However, on the morning of 7 October 1944, the camp resistance warned the Sonderkommando in Crematorium IV that they were to be killed, and the Sonderkommando attacked the SS and Kapos with two machine guns, axes, knives, and grenades, killing three and injuring about a dozen more. Some of the Sonderkommando escaped from the camp, but most were recaptured later the same day. Of those who did not die during the uprising itself, 200 were later forced to strip and lie face down before being shot in the back of the head. A total of 451 Sonderkommandos were killed that day.

== Media portrayals ==
The earliest portrayals of the Sonderkommando were generally unflattering. Miklos Nyiszli, in Auschwitz: A Doctor's Eyewitness Account, described the Sonderkommando as enjoying a virtual feast, complete with chandeliers and candlelight, as other prisoners died of starvation. Nyiszli, an admitted collaborator who assisted Josef Mengele in his medical experiments on Auschwitz prisoners, would appear to have been in a good position to observe the Sonderkommando in action, as he had an office in Krematorium II. But some of his inaccurate physical descriptions of the crematoria diminishes his credibility in this regard. Historian Gideon Greif characterized Nyiszli's writings as among the "myths and other wrong and defamatory accounts" of the Sonderkommando, which flourished in the absence of first-hand testimony by surviving Sonderkommando members.

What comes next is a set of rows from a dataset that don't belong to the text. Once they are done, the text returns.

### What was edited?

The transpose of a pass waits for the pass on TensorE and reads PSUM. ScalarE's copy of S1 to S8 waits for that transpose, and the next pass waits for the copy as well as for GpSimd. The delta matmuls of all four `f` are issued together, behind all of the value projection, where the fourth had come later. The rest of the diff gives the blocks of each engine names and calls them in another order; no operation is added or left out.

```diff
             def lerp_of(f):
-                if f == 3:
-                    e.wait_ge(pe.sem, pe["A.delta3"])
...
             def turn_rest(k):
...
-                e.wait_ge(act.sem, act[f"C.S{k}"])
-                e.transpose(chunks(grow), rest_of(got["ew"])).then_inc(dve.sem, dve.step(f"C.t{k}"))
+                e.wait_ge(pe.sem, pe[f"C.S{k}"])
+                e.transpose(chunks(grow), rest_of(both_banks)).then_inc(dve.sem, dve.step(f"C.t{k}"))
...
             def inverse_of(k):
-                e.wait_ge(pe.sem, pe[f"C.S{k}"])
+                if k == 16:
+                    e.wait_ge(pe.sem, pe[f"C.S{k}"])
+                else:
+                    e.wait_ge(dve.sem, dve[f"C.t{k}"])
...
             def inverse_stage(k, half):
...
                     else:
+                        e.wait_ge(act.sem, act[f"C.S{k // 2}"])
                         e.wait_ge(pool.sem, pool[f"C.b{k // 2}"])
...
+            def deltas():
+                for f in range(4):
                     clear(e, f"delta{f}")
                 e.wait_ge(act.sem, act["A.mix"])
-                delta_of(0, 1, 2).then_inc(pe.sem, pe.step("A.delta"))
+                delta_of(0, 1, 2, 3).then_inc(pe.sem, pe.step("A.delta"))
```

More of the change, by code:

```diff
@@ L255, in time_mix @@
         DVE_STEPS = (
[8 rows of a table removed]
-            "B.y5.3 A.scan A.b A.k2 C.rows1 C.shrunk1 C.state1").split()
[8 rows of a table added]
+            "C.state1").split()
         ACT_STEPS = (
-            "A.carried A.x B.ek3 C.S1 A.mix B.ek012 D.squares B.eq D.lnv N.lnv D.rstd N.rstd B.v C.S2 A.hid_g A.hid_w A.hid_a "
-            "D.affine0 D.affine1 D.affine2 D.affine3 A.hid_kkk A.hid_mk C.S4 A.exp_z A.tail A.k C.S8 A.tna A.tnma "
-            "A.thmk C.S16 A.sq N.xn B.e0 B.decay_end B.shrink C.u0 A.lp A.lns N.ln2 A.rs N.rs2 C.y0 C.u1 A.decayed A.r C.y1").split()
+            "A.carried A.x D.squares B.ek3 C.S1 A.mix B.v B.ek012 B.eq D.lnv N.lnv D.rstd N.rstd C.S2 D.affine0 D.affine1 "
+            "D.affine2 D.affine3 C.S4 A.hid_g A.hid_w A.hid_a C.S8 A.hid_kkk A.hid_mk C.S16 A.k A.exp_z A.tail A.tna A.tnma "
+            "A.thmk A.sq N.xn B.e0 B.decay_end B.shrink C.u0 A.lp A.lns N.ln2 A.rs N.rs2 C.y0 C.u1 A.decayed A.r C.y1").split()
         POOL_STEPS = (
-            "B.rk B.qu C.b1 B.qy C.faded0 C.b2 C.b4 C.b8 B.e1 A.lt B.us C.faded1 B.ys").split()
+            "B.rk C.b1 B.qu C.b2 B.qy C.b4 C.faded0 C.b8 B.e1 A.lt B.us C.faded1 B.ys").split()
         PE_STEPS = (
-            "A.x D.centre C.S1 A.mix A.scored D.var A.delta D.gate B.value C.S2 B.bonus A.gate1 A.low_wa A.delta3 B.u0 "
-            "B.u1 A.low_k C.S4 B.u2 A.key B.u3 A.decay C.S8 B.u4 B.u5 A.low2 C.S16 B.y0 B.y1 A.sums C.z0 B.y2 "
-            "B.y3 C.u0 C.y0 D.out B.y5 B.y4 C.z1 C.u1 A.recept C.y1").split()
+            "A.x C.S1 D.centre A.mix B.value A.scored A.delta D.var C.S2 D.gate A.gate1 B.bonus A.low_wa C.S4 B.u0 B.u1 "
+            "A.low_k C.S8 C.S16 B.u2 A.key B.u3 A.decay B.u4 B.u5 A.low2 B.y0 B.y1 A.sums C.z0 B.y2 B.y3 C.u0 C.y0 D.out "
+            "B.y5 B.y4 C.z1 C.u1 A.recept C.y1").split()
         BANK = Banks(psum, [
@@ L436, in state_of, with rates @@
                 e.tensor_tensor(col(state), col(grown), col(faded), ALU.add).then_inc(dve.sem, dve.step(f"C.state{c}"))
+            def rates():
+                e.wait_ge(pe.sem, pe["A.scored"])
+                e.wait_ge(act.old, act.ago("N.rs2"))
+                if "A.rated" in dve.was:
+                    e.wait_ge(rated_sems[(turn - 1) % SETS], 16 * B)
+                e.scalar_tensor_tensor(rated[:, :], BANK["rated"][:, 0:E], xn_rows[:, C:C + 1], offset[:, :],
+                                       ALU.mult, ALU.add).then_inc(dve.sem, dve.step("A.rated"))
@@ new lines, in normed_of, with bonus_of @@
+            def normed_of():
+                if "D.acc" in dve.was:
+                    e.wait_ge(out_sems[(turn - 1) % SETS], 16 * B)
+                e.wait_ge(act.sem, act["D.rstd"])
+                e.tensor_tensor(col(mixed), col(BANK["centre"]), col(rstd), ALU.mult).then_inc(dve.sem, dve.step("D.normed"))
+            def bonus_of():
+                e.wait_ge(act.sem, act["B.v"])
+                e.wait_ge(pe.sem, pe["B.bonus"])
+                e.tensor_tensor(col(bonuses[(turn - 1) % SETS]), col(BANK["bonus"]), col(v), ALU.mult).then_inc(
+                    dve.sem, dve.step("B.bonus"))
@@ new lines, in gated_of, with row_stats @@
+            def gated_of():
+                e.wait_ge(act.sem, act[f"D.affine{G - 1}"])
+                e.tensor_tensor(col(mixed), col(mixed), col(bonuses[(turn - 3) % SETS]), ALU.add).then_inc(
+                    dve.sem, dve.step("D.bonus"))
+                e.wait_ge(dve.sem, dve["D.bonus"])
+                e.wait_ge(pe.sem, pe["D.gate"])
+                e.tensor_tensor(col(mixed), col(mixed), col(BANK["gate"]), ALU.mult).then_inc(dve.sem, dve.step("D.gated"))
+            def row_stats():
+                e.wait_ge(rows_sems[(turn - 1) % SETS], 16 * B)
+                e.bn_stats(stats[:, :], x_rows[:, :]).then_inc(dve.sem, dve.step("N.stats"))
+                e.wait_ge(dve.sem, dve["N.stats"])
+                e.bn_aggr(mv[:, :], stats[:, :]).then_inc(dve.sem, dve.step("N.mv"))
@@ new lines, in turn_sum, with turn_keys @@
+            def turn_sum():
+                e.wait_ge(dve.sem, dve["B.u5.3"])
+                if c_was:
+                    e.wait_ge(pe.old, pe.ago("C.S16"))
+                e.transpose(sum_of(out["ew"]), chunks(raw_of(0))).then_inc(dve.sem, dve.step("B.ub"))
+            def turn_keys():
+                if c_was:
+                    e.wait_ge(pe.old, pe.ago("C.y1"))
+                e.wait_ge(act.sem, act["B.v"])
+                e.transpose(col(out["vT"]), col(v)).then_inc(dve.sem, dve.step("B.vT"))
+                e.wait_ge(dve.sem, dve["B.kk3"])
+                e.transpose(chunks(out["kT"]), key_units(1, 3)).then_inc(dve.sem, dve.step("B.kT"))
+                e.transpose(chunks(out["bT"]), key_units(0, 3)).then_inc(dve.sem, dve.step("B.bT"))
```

Primo Levi, in The Drowned and the Saved, characterizes the Sonderkommando as being "akin to collaborators." He said that their testimonies should not be given much credence, since they had much to atone for and would naturally attempt to rehabilitate themselves at the expense of the truth. But, he asked his readers to refrain from condemnation: "Therefore I ask that we meditate upon the story of 'the crematorium ravens' with pity and rigor, but that judgment of them be suspended."

Filip Müller was one of the few Sonderkommando members who survived the war and was also unusual in that he served on the Sonderkommando far longer than most. He wrote of his experiences in his book Eyewitness Auschwitz: Three Years in the Gas Chambers (1979). Among other incidents he related, Müller recounted how he tried to enter the gas chamber to die with a group of his countrymen but was dissuaded from suicide by a girl who asked him to remain alive and bear witness.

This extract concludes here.